### [Assignment]
Nothing more is wanted than an exact repeat of the data below.
________________
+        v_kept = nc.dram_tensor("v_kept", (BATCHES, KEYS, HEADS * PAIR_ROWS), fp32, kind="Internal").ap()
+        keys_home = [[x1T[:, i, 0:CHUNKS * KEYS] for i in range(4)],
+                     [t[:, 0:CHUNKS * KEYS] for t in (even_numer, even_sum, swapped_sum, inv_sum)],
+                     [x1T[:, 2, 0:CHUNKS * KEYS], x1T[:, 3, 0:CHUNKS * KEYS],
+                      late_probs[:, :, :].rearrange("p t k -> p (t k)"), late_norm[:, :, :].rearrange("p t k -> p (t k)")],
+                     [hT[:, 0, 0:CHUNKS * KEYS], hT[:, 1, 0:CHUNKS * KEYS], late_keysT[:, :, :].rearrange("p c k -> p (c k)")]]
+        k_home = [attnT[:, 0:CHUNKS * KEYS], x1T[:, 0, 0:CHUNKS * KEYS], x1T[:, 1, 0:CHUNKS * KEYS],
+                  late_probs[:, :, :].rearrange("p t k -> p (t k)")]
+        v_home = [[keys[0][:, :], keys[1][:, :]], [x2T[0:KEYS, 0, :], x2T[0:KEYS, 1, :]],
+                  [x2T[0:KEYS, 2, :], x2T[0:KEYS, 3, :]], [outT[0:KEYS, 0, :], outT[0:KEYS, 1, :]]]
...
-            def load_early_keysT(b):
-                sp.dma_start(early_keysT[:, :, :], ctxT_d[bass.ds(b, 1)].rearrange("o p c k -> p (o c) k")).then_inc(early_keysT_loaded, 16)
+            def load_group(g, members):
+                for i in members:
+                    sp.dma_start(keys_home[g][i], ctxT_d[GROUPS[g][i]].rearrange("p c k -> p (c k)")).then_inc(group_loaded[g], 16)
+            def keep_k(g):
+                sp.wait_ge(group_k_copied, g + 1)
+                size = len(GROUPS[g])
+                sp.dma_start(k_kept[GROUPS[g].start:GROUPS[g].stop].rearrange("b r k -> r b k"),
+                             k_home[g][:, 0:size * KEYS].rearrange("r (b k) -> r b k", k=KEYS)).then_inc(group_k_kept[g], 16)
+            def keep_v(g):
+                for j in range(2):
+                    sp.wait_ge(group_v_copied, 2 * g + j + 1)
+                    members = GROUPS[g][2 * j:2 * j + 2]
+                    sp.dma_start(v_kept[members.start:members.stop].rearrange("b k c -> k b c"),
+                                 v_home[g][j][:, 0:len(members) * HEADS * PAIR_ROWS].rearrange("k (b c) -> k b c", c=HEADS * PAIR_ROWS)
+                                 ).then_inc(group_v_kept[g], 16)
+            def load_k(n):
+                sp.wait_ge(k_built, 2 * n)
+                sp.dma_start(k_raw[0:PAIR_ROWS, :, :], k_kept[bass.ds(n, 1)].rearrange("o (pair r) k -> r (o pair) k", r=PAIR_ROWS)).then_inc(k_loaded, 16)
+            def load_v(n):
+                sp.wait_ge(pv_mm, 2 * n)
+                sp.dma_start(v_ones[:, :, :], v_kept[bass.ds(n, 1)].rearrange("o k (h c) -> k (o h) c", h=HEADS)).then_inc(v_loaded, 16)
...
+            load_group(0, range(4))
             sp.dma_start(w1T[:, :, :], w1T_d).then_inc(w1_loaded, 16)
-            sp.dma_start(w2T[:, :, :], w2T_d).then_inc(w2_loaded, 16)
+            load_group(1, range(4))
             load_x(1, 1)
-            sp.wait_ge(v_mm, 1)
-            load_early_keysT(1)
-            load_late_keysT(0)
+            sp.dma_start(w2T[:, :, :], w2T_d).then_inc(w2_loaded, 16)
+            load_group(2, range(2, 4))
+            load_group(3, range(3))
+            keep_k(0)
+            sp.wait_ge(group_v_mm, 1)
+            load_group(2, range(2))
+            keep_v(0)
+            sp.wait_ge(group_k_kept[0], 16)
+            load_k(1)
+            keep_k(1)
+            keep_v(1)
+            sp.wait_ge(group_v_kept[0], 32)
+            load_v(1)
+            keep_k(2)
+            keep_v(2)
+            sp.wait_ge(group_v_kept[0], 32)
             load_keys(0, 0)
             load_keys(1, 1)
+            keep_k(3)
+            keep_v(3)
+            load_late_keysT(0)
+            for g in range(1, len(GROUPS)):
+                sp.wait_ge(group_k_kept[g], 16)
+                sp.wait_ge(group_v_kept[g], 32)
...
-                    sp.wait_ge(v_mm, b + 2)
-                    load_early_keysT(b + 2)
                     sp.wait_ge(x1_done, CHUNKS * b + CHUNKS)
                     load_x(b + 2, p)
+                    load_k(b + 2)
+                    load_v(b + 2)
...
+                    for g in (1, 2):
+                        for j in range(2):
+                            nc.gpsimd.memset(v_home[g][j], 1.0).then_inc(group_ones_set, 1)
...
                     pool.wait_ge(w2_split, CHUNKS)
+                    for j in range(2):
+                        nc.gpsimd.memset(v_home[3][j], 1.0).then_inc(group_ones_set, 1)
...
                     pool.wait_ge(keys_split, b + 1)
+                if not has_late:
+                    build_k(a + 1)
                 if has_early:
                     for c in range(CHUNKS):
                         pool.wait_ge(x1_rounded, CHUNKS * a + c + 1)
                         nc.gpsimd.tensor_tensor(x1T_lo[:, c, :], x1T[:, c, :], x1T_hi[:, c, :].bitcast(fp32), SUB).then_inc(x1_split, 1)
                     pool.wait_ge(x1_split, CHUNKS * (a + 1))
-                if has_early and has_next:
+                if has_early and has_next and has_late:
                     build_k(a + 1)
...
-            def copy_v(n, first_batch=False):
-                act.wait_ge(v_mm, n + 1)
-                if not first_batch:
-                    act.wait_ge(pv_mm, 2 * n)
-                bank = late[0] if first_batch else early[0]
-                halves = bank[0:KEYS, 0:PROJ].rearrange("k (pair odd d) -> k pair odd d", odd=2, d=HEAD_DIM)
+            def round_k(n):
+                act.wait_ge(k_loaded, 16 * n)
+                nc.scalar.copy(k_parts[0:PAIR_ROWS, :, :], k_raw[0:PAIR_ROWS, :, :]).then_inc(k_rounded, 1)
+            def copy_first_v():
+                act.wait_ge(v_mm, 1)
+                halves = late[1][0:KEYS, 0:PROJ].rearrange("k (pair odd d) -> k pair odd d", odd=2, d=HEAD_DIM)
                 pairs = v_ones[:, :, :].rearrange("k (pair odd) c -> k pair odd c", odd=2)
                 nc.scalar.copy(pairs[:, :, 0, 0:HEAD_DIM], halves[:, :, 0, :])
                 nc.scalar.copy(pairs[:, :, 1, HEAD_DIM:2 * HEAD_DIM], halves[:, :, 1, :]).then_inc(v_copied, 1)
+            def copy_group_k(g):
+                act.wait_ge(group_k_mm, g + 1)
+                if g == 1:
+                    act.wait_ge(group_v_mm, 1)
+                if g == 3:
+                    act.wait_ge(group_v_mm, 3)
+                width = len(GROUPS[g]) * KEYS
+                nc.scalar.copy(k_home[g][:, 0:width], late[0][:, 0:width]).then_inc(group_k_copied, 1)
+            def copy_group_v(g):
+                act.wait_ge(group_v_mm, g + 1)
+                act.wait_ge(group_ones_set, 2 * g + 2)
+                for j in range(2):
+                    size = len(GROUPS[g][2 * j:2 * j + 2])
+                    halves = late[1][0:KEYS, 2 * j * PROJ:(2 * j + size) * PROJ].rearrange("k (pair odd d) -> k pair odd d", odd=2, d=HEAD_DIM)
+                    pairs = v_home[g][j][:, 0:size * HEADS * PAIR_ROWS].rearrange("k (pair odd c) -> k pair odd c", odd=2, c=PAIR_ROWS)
________________
### [Answer box]
+        v_kept = nc.dram_tensor("v_kept", (BATCHES, KEYS, HEADS * PAIR_ROWS), fp32, kind="Internal").ap()
+        keys_home = [[x1T[:, i, 0:CHUNKS * KEYS] for i in range(4)],
+                     [t[:, 0:CHUNKS * KEYS] for t in (even_numer, even_sum, swapped_sum, inv_sum)],
+                     [x1T[:, 2, 0:CHUNKS * KEYS], x1T[:, 3, 0:CHUNKS * KEYS],
+                      late_probs[:, :, :].rearrange("p t k -> p (t k)"), late_norm[:, :, :].rearrange("p t k -> p (t k)")],
+                     [hT[:, 0, 0:CHUNKS * KEYS], hT[:, 1, 0:CHUNKS * KEYS], late_keysT[:, :, :].rearrange("p c k -> p (c k)")]]
+        k_home = [attnT[:, 0:CHUNKS * KEYS], x1T[:, 0, 0:CHUNKS * KEYS], x1T[:, 1, 0:CHUNKS * KEYS],
+                  late_probs[:, :, :].rearrange("p t k -> p (t k)")]
+        v_home = [[keys[0][:, :], keys[1][:, :]], [x2T[0:KEYS, 0, :], x2T[0:KEYS, 1, :]],
+                  [x2T[0:KEYS, 2, :], x2T[0:KEYS, 3, :]], [outT[0:KEYS, 0, :], outT[0:KEYS, 1, :]]]
...
-            def load_early_keysT(b):
-                sp.dma_start(early_keysT[:, :, :], ctxT_d[bass.ds(b, 1)].rearrange("o p c k -> p (o c) k")).then_inc(early_keysT_loaded, 16)
+            def load_group(g, members):
+                for i in members:
+                    sp.dma_start(keys_home[g][i], ctxT_d[GROUPS[g][i]].rearrange("p c k -> p (c k)")).then_inc(group_loaded[g], 16)
+            def keep_k(g):
+                sp.wait_ge(group_k_copied, g + 1)
+                size = len(GROUPS[g])
+                sp.dma_start(k_kept[GROUPS[g].start:GROUPS[g].stop].rearrange("b r k -> r b k"),
+                             k_home[g][:, 0:size * KEYS].rearrange("r (b k) -> r b k", k=KEYS)).then_inc(group_k_kept[g], 16)
+            def keep_v(g):
+                for j in range(2):
+                    sp.wait_ge(group_v_copied, 2 * g + j + 1)
+                    members = GROUPS[g][2 * j:2 * j + 2]
+                    sp.dma_start(v_kept[members.start:members.stop].rearrange("b k c -> k b c"),
+                                 v_home[g][j][:, 0:len(members) * HEADS * PAIR_ROWS].rearrange("k (b c) -> k b c", c=HEADS * PAIR_ROWS)
+                                 ).then_inc(group_v_kept[g], 16)
+            def load_k(n):
+                sp.wait_ge(k_built, 2 * n)
+                sp.dma_start(k_raw[0:PAIR_ROWS, :, :], k_kept[bass.ds(n, 1)].rearrange("o (pair r) k -> r (o pair) k", r=PAIR_ROWS)).then_inc(k_loaded, 16)
+            def load_v(n):
+                sp.wait_ge(pv_mm, 2 * n)
+                sp.dma_start(v_ones[:, :, :], v_kept[bass.ds(n, 1)].rearrange("o k (h c) -> k (o h) c", h=HEADS)).then_inc(v_loaded, 16)
...
+            load_group(0, range(4))
             sp.dma_start(w1T[:, :, :], w1T_d).then_inc(w1_loaded, 16)
-            sp.dma_start(w2T[:, :, :], w2T_d).then_inc(w2_loaded, 16)
+            load_group(1, range(4))
             load_x(1, 1)
-            sp.wait_ge(v_mm, 1)
-            load_early_keysT(1)
-            load_late_keysT(0)
+            sp.dma_start(w2T[:, :, :], w2T_d).then_inc(w2_loaded, 16)
+            load_group(2, range(2, 4))
+            load_group(3, range(3))
+            keep_k(0)
+            sp.wait_ge(group_v_mm, 1)
+            load_group(2, range(2))
+            keep_v(0)
+            sp.wait_ge(group_k_kept[0], 16)
+            load_k(1)
+            keep_k(1)
+            keep_v(1)
+            sp.wait_ge(group_v_kept[0], 32)
+            load_v(1)
+            keep_k(2)
+            keep_v(2)
+            sp.wait_ge(group_v_kept[0], 32)
             load_keys(0, 0)
             load_keys(1, 1)
+            keep_k(3)
+            keep_v(3)
+            load_late_keysT(0)
+            for g in range(1, len(GROUPS)):
+                sp.wait_ge(group_k_kept[g], 16)
+                sp.wait_ge(group_v_kept[g], 32)
...
-                    sp.wait_ge(v_mm, b + 2)
-                    load_early_keysT(b + 2)
                     sp.wait_ge(x1_done, CHUNKS * b + CHUNKS)
                     load_x(b + 2, p)
+                    load_k(b + 2)
+                    load_v(b + 2)
...
+                    for g in (1, 2):
+                        for j in range(2):
+                            nc.gpsimd.memset(v_home[g][j], 1.0).then_inc(group_ones_set, 1)
...
                     pool.wait_ge(w2_split, CHUNKS)
+                    for j in range(2):
+                        nc.gpsimd.memset(v_home[3][j], 1.0).then_inc(group_ones_set, 1)
...
                     pool.wait_ge(keys_split, b + 1)
+                if not has_late:
+                    build_k(a + 1)
                 if has_early:
                     for c in range(CHUNKS):
                         pool.wait_ge(x1_rounded, CHUNKS * a + c + 1)
                         nc.gpsimd.tensor_tensor(x1T_lo[:, c, :], x1T[:, c, :], x1T_hi[:, c, :].bitcast(fp32), SUB).then_inc(x1_split, 1)
                     pool.wait_ge(x1_split, CHUNKS * (a + 1))
-                if has_early and has_next:
+                if has_early and has_next and has_late:
                     build_k(a + 1)
...
-            def copy_v(n, first_batch=False):
-                act.wait_ge(v_mm, n + 1)
-                if not first_batch:
-                    act.wait_ge(pv_mm, 2 * n)
-                bank = late[0] if first_batch else early[0]
-                halves = bank[0:KEYS, 0:PROJ].rearrange("k (pair odd d) -> k pair odd d", odd=2, d=HEAD_DIM)
+            def round_k(n):
+                act.wait_ge(k_loaded, 16 * n)
+                nc.scalar.copy(k_parts[0:PAIR_ROWS, :, :], k_raw[0:PAIR_ROWS, :, :]).then_inc(k_rounded, 1)
+            def copy_first_v():
+                act.wait_ge(v_mm, 1)
+                halves = late[1][0:KEYS, 0:PROJ].rearrange("k (pair odd d) -> k pair odd d", odd=2, d=HEAD_DIM)
                 pairs = v_ones[:, :, :].rearrange("k (pair odd) c -> k pair odd c", odd=2)
                 nc.scalar.copy(pairs[:, :, 0, 0:HEAD_DIM], halves[:, :, 0, :])
                 nc.scalar.copy(pairs[:, :, 1, HEAD_DIM:2 * HEAD_DIM], halves[:, :, 1, :]).then_inc(v_copied, 1)
+            def copy_group_k(g):
+                act.wait_ge(group_k_mm, g + 1)
+                if g == 1:
+                    act.wait_ge(group_v_mm, 1)
+                if g == 3:
+                    act.wait_ge(group_v_mm, 3)
+                width = len(GROUPS[g]) * KEYS
+                nc.scalar.copy(k_home[g][:, 0:width], late[0][:, 0:width]).then_inc(group_k_copied, 1)
+            def copy_group_v(g):
+                act.wait_ge(group_v_mm, g + 1)
+                act.wait_ge(group_ones_set, 2 * g + 2)
+                for j in range(2):
+                    size = len(GROUPS[g][2 * j:2 * j + 2])
+                    halves = late[1][0:KEYS, 2 * j * PROJ:(2 * j + size) * PROJ].rearrange("k (pair odd d) -> k pair odd d", odd=2, d=HEAD_DIM)
+                    pairs = v_home[g][j][:, 0:size * HEADS * PAIR_ROWS].rearrange("k (pair odd c) -> k pair odd c", odd=2, c=PAIR_ROWS)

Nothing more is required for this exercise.